Still the weary folk are pining
For the hour that brings release,
And the city’s crowded clangour
Cries aloud for sin to cease;
And the homesteads and the woodlands
Plead in silence for their peace.
Henry Scott Holland’s hymn JUDGE ETERNAL, composed in 1906 was a favourite, often sung in St Lawrence, Bidborough when I was growing up here. The industrial North-East surrounding Durham university where I grew up a bit more, gave the hymn more meaning as I experienced urban life for the first time. Parish ministry in inner-city Newcastle, in a mining community, in Muscat and then in London, as the world population moves increasingly into cities, gives the hymn extra meaning still.
Now I live again, among the homesteads and the woodlands. Caleb the dog gets longer walks than he used to, in all weathers; on a very misty day recently, we managed to get lost only a few miles from home, struggling through waterlogged fields. But more time for listening to God, living in a relatively quiet place (15 miles from Gatwick, with aircraft noise only some of the time). Yesterday Stephen Hills the team vicar here, at a midweek service that Hilary and I went to (with good coffee and croissant served), urged us all to listen more, as Elijah did after a great storm, in the quiet.

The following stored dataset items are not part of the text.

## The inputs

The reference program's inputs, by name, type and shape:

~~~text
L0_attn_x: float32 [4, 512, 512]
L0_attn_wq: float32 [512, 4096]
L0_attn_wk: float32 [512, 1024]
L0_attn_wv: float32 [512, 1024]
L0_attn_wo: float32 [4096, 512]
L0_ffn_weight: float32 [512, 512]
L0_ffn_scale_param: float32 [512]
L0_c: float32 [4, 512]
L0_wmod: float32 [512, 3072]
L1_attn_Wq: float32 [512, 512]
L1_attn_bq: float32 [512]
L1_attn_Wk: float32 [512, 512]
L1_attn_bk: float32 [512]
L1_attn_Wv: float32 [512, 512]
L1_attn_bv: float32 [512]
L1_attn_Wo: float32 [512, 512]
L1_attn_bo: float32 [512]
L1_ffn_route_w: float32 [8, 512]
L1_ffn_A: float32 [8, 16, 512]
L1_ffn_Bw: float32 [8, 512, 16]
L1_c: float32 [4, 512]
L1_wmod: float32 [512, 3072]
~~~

This week Claire should have been here, sorting out her wedding plans, but is helping instead the disaster relief agency Medair, sort out its response to the devastation after the worst recorded storm in human history, in the Philippines. The gale forecast for Southern England two weeks ago, hardly materialised, but I think I cracked some ribs walking inadvertently into one of my storm precautions – did Hilary really need to call me, distracting my attention from where I was walking? Two situations, the second silly compared with the seriousness of the first, but both illustrating the need to be listening to God, rather than the noise around us. Sometimes, maybe usually distractions, whether of sound, pain or whatever, can be deafening. All the more reason to look for the quiet times when we have the space….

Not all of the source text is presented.